菅原医師:これまでの実証で、この車両のメリットを実感しています。車内でタブレット型の端末やカメラなどを使ってオンライン診療を実施していますが、患者さんの様子も診療所側から十分に把握でき、会話も良好に行えます。
小泉医師:医療MaaS車両による送迎の利用も増えています。最寄り以外の市立診療所で膝や腰の注射を受ける患者さんもいて、今までは診療時間や移動の問題で受診しづらかったかたから好評をいただいています。
へき地・離島における医療アクセスの障壁は「距離」です。地域で通院を支援してくれた青壮年層が減少しており、今後、高齢者の通院が難しくなる可能性があります。オンライン診療や医療MaaS車両の活用は、患者さんと医療関係者の間にある物理的な「距離」を縮め、移動の負担を軽減する仕組みです。
新しい技術やアイデアで、へき地・離島に住むみなさんが健康で長生きできるための支援策をこれからも考え続けていきたいと思っています。

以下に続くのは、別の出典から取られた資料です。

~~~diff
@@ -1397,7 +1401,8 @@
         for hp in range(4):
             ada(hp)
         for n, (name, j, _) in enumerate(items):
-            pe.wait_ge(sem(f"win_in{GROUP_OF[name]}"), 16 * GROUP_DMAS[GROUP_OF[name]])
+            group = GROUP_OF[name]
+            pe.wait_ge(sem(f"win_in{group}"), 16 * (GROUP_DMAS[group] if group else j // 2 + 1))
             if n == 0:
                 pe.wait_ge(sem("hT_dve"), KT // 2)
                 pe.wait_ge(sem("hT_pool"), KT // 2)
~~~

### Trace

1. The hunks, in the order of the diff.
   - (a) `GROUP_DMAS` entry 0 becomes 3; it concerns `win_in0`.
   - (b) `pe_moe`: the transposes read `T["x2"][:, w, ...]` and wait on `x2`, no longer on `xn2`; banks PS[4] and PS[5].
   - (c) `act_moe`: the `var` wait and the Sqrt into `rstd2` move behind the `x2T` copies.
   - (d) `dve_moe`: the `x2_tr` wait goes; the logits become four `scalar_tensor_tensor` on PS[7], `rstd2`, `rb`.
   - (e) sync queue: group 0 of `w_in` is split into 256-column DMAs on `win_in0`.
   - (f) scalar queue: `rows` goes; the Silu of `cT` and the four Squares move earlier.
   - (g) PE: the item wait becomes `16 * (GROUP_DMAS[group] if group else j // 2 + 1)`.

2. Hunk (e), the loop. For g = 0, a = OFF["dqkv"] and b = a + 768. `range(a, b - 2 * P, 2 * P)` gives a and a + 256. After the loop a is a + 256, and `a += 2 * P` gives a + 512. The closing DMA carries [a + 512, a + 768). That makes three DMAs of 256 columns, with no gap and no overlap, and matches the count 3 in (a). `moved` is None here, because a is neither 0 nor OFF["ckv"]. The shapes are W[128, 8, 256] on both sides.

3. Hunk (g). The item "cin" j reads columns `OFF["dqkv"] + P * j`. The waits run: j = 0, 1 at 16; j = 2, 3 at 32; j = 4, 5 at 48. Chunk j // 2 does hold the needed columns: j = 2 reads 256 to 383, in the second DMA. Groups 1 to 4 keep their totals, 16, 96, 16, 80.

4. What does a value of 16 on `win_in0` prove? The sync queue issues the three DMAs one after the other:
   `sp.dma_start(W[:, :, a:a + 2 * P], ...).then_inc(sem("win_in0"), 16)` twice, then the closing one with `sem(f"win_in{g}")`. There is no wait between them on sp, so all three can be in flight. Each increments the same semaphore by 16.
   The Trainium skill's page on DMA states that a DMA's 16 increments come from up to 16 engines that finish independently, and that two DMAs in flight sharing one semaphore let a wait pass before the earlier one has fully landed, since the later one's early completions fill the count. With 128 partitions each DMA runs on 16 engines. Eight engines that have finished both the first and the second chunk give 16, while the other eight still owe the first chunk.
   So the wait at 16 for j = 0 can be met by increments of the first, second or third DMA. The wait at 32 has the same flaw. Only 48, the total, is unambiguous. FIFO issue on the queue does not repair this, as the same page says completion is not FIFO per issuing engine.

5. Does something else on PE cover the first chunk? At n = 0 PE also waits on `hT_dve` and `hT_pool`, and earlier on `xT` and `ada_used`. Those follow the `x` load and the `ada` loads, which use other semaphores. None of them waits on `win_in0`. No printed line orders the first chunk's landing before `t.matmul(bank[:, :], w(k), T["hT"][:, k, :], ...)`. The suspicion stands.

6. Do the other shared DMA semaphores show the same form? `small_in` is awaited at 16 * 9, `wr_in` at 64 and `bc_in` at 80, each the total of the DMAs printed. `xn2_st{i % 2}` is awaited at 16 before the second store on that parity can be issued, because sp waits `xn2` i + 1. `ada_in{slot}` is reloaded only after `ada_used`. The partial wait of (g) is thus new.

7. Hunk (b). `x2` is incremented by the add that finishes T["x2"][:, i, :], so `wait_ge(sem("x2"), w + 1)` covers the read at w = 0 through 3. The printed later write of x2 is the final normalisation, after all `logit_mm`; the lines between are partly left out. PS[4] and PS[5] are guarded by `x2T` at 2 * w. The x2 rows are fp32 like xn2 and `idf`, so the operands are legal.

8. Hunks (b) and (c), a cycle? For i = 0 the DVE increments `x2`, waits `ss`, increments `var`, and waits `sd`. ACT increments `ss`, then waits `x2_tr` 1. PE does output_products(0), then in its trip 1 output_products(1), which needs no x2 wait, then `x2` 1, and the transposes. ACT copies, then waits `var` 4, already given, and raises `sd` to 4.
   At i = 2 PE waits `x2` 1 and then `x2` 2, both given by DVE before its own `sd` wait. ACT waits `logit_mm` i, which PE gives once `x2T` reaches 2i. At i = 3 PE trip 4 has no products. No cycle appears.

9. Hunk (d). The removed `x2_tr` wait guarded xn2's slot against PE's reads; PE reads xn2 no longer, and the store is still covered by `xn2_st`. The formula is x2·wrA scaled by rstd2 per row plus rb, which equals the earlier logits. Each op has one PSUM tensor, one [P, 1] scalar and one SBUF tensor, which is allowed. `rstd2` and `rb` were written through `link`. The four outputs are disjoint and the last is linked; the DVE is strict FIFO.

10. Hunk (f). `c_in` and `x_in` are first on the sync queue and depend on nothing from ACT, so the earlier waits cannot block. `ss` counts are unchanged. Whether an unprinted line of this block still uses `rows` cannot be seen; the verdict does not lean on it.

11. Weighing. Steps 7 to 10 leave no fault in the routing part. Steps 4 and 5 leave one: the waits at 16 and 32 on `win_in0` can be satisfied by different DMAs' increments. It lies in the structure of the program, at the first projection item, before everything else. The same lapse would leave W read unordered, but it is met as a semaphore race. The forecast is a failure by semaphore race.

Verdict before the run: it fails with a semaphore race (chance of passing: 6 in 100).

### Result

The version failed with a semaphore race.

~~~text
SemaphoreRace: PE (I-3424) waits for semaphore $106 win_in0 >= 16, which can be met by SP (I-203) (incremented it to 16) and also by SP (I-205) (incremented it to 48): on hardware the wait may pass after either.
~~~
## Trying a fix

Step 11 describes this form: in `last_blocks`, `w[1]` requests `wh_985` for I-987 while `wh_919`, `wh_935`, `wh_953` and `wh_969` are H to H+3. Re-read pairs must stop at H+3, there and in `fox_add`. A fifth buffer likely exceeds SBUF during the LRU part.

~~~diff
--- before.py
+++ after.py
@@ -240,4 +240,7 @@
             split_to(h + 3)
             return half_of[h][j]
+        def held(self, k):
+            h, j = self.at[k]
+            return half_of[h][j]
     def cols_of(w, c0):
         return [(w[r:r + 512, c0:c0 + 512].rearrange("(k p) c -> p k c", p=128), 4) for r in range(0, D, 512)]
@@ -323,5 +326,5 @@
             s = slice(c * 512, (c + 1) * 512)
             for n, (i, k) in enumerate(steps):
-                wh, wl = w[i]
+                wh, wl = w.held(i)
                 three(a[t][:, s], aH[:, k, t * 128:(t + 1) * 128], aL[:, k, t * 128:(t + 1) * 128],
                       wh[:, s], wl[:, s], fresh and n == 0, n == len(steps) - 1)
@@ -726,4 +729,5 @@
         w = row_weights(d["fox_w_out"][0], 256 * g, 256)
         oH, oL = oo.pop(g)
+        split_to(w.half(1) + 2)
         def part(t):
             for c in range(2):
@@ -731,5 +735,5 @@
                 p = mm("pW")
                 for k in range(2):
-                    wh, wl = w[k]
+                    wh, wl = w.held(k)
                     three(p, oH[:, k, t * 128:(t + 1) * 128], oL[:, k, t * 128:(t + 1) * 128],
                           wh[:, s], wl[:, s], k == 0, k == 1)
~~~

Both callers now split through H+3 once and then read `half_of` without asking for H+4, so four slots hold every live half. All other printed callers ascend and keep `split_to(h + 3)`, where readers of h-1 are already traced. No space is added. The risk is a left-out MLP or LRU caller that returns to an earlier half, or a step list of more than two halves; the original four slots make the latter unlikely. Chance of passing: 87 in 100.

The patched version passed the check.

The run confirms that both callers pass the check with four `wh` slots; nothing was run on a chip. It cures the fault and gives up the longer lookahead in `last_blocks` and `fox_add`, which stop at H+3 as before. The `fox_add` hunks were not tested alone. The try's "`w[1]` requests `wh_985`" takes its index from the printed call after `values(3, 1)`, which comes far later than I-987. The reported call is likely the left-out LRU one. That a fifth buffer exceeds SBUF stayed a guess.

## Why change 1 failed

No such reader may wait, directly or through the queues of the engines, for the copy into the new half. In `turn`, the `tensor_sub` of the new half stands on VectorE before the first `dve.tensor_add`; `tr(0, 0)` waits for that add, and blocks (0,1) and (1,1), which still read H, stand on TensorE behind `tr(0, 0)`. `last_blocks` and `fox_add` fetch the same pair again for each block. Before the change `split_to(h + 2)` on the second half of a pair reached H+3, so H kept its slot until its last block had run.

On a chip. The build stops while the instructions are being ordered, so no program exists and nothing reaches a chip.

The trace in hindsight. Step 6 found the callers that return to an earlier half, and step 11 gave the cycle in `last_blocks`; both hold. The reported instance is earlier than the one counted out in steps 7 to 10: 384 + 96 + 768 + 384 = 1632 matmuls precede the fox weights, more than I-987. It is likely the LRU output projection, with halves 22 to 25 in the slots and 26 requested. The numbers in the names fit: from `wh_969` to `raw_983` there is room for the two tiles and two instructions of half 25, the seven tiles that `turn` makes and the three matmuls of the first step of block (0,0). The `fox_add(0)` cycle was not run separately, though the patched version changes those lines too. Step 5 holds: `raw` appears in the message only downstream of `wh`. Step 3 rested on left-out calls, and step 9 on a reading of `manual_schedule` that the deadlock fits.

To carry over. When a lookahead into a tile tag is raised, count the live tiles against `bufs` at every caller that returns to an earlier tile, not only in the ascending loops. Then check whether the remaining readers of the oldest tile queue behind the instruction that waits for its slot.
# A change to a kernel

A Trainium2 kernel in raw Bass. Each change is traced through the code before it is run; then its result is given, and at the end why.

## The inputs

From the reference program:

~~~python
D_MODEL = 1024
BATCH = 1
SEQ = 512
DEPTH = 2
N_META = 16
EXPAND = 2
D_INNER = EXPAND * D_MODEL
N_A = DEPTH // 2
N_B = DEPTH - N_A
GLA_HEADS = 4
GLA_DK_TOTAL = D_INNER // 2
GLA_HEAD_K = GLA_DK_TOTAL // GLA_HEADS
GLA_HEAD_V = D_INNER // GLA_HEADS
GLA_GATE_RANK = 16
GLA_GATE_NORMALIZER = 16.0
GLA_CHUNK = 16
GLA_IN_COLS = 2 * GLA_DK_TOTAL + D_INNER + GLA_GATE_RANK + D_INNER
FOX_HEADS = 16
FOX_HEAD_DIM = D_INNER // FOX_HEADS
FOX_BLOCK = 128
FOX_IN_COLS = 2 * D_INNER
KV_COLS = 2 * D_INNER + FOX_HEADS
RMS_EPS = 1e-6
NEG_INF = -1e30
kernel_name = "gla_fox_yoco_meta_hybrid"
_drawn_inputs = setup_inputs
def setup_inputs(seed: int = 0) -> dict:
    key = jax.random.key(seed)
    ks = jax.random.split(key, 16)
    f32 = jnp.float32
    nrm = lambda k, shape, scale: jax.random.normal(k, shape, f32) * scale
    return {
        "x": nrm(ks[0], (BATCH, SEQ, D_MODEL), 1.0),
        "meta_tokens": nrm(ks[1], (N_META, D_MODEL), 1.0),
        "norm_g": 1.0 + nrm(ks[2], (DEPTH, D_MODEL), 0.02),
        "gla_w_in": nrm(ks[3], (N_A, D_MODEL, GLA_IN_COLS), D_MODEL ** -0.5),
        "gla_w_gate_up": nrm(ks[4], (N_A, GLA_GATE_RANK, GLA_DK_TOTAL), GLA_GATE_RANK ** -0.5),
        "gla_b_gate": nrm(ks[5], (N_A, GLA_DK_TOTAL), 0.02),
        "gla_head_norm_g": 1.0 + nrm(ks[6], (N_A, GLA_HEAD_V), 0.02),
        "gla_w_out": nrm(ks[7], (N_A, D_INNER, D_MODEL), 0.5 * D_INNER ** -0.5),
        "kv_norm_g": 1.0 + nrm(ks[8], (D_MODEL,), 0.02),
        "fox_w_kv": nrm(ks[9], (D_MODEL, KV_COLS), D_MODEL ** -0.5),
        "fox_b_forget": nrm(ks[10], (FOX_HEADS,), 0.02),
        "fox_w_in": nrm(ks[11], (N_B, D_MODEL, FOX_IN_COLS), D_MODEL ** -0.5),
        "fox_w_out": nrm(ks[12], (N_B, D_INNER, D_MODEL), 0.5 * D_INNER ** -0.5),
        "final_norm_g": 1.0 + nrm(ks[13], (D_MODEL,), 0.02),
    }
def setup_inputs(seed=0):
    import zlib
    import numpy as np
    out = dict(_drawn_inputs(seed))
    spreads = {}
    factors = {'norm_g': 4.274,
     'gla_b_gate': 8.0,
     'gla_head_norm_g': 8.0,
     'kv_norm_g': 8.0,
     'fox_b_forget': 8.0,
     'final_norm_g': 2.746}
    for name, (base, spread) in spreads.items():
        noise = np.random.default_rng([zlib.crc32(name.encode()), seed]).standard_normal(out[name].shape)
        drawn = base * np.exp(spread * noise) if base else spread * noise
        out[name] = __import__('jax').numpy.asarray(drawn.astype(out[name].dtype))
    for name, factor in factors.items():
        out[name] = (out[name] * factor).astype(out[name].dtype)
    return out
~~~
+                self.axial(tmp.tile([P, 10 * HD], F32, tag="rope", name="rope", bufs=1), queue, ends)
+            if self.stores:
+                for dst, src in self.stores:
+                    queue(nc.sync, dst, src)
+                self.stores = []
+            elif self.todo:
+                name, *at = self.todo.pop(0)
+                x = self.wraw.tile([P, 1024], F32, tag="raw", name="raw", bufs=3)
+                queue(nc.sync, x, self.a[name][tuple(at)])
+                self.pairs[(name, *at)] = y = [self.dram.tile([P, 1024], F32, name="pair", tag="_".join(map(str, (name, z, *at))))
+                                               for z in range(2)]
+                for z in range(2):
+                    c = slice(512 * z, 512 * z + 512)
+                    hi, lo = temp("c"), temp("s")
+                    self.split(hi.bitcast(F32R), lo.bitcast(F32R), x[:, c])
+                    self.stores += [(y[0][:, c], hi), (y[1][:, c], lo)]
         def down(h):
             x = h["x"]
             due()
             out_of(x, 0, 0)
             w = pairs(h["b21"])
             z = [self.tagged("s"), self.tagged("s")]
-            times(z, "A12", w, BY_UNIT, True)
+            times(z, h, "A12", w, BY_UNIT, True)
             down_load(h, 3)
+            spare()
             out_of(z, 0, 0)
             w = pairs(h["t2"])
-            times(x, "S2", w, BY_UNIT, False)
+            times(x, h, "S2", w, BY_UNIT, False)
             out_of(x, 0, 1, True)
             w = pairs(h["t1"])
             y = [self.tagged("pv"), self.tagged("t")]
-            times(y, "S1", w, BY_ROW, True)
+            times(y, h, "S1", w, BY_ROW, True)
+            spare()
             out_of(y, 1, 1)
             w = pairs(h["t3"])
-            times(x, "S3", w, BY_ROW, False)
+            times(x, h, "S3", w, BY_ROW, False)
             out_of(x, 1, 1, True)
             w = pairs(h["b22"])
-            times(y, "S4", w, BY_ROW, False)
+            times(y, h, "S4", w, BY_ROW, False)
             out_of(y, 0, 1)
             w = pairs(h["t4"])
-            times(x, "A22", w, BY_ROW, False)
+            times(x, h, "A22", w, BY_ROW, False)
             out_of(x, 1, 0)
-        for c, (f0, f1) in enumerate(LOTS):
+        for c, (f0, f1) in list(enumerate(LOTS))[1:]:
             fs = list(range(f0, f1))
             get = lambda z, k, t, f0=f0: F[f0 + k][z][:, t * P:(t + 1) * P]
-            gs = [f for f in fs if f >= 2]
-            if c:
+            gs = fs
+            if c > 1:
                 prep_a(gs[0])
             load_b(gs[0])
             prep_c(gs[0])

■医療MaaS車両が7月10日から市独自のデザインになりました。
新しい技術には横文字が多用されがちですが、地域のかたに親しみを持っていただけるよう、車両には鳥羽を題材とする浮世絵に着想を得た和風デザインを取り入れました。オンライン診療では、医師は離れた場所から診療を行いますが、新たな工夫を使って各地区に駆けつけているイメージを表現しています。
■診療所トピック
市立長岡診療所の運営は県立志摩病院との連携などの面から同病院を運営する公益社団法人地域医療振興協会に指定管理委託しています。
7月1日から、大川克則医師に代わり平沼修医師が着任されました。